Components of Attribute-Based Access Control

Subject
The subject is the user requesting access to a resource to perform an action. Subject
attributes in a user profile include ID, job roles, group memberships, departmental
and organizational memberships, management level, security clearance, and other
identifying criteria. ABAC systems often obtain this data from an HR system or
directory, or otherwise collect this information from authentication tokens used
during login.

Resource
The resource is the asset or object (such as a file, application, server, or even API) that
the subject wants to access. Resource attributes are all identifying characteristics, like
a file’s creation date, its owner, file name and type, and data sensitivity. For example,
when trying to access your online bank account, the resource involved would be
“bank account = <correct account number>.”

Action
The action is what the user is trying to do with the resource. Common action
attributes include “read,” “write,” “edit,” “copy,” and “delete.” In some cases, multiple
attributes can describe an action. To continue with the online banking example,
requesting a transfer may have the characteristics “action type = transfer” and
“amount = $200.”

Environment
The environment is the broader context of each access request.

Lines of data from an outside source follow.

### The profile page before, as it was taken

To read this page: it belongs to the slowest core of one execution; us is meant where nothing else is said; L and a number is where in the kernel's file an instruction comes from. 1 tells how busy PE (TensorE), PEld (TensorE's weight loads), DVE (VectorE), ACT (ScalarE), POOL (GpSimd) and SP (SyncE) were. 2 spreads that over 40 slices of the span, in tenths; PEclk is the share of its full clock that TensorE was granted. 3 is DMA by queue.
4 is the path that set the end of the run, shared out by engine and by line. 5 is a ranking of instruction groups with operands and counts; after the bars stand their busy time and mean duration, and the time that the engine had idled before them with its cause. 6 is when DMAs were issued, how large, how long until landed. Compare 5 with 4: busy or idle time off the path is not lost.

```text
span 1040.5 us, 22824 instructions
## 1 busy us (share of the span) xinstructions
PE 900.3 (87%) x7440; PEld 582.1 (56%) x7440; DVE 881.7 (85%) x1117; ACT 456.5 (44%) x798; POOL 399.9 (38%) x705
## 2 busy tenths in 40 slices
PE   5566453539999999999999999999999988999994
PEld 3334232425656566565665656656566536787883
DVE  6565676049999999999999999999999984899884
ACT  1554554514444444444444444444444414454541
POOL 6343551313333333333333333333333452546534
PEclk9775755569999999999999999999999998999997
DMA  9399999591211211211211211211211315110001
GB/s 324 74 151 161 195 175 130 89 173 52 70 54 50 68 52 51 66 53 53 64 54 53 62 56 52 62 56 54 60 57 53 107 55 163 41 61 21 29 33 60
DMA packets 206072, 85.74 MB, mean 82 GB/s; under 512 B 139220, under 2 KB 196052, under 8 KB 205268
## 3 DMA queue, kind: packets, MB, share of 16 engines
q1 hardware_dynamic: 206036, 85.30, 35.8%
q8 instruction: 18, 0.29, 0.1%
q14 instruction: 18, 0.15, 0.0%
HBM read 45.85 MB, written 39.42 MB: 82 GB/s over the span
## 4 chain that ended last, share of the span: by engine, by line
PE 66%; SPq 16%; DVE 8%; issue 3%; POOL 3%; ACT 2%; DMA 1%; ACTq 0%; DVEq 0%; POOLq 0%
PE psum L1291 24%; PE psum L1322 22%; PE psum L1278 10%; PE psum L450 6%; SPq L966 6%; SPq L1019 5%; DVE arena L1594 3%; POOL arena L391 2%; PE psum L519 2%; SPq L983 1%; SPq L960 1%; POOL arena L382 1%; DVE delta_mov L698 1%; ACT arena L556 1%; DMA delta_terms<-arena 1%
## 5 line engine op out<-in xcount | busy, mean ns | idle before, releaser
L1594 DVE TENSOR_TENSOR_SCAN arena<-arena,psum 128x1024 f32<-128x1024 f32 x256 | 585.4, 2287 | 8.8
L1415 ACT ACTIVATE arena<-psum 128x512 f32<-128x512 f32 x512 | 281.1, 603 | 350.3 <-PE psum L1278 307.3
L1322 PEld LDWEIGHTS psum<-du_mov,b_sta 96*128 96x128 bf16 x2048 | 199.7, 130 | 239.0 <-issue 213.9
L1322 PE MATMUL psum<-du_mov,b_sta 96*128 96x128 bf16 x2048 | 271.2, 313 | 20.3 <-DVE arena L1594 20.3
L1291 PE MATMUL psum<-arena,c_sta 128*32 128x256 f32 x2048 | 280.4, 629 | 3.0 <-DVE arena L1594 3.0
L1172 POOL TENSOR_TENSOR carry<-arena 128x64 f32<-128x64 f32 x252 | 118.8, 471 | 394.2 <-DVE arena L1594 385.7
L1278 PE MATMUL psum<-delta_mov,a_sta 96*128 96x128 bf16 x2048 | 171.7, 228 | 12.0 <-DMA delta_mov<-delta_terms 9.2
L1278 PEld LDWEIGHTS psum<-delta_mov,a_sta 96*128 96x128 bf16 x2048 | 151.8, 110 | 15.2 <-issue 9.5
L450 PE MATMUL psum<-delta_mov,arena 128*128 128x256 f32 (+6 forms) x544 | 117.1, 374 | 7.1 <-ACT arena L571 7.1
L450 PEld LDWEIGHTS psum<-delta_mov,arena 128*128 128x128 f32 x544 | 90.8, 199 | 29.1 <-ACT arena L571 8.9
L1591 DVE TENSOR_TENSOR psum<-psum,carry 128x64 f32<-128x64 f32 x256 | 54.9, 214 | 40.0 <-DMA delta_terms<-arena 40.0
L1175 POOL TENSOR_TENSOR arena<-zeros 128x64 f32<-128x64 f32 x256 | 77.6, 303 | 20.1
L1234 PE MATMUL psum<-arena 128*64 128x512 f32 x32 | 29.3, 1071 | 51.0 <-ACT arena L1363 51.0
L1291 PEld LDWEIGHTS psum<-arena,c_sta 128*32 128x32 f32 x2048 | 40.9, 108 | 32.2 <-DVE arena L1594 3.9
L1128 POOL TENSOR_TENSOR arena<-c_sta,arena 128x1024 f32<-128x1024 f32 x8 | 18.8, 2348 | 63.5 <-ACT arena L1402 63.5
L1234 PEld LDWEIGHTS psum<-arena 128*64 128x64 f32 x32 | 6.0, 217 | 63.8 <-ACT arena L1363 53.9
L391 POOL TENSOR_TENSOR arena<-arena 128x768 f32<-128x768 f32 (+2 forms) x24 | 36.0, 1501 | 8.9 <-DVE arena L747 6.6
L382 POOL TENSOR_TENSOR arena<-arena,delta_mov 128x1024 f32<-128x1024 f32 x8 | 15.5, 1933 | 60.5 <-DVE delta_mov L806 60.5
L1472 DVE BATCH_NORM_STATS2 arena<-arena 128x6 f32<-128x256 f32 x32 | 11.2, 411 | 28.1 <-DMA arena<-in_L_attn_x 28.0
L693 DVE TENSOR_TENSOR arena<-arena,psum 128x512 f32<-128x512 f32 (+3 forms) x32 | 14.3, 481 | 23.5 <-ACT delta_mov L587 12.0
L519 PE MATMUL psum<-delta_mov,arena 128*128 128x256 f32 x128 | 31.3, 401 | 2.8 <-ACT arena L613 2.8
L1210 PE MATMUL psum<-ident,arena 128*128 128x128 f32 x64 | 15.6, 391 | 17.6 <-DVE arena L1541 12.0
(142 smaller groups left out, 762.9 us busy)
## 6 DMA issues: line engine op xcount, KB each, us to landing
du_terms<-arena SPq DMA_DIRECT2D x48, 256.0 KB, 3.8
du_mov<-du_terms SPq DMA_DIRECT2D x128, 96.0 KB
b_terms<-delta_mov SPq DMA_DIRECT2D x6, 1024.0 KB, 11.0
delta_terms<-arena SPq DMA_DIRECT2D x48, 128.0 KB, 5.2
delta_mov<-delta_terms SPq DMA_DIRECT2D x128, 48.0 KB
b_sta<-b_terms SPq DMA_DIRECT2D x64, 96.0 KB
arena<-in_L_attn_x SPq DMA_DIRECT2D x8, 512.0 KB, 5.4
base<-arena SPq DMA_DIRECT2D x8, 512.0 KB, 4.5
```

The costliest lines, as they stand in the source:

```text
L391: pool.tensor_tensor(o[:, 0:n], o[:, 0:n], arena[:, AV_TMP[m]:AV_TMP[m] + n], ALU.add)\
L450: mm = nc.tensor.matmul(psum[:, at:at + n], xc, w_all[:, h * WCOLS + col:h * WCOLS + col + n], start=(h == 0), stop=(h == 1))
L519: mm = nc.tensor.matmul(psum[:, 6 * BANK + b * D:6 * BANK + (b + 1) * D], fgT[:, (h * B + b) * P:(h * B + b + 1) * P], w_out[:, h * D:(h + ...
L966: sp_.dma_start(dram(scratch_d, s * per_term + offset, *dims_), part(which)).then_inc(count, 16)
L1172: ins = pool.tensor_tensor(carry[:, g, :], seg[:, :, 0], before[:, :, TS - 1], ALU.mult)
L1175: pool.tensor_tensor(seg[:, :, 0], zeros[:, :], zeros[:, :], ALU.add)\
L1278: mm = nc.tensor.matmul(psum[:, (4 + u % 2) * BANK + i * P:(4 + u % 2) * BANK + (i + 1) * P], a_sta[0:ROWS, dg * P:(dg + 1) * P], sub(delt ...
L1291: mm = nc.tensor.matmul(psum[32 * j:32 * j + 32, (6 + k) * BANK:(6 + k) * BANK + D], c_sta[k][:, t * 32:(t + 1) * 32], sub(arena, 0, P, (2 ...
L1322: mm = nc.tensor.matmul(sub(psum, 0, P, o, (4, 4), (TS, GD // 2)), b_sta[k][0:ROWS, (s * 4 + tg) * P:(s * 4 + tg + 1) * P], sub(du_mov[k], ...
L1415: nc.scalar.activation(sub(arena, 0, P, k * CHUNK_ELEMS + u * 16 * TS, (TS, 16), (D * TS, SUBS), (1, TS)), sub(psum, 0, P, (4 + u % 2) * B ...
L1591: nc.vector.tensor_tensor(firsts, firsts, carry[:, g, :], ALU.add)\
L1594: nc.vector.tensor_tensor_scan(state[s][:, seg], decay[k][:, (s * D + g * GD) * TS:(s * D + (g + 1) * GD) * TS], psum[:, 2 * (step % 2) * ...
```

All environmental
attributes speak to contextual factors like the time and location of an access attempt,
the subject’s device, communication protocol, and encryption strength. Contextual
information can also include risk signals that the organization has established, such
as authentication strength and the subject’s normal behavior patterns.

Attribute-based access control analyzes the attributes of these components against rules.
These rules define which attribute combinations are authorized in order for the subject to
successfully perform an action with the object.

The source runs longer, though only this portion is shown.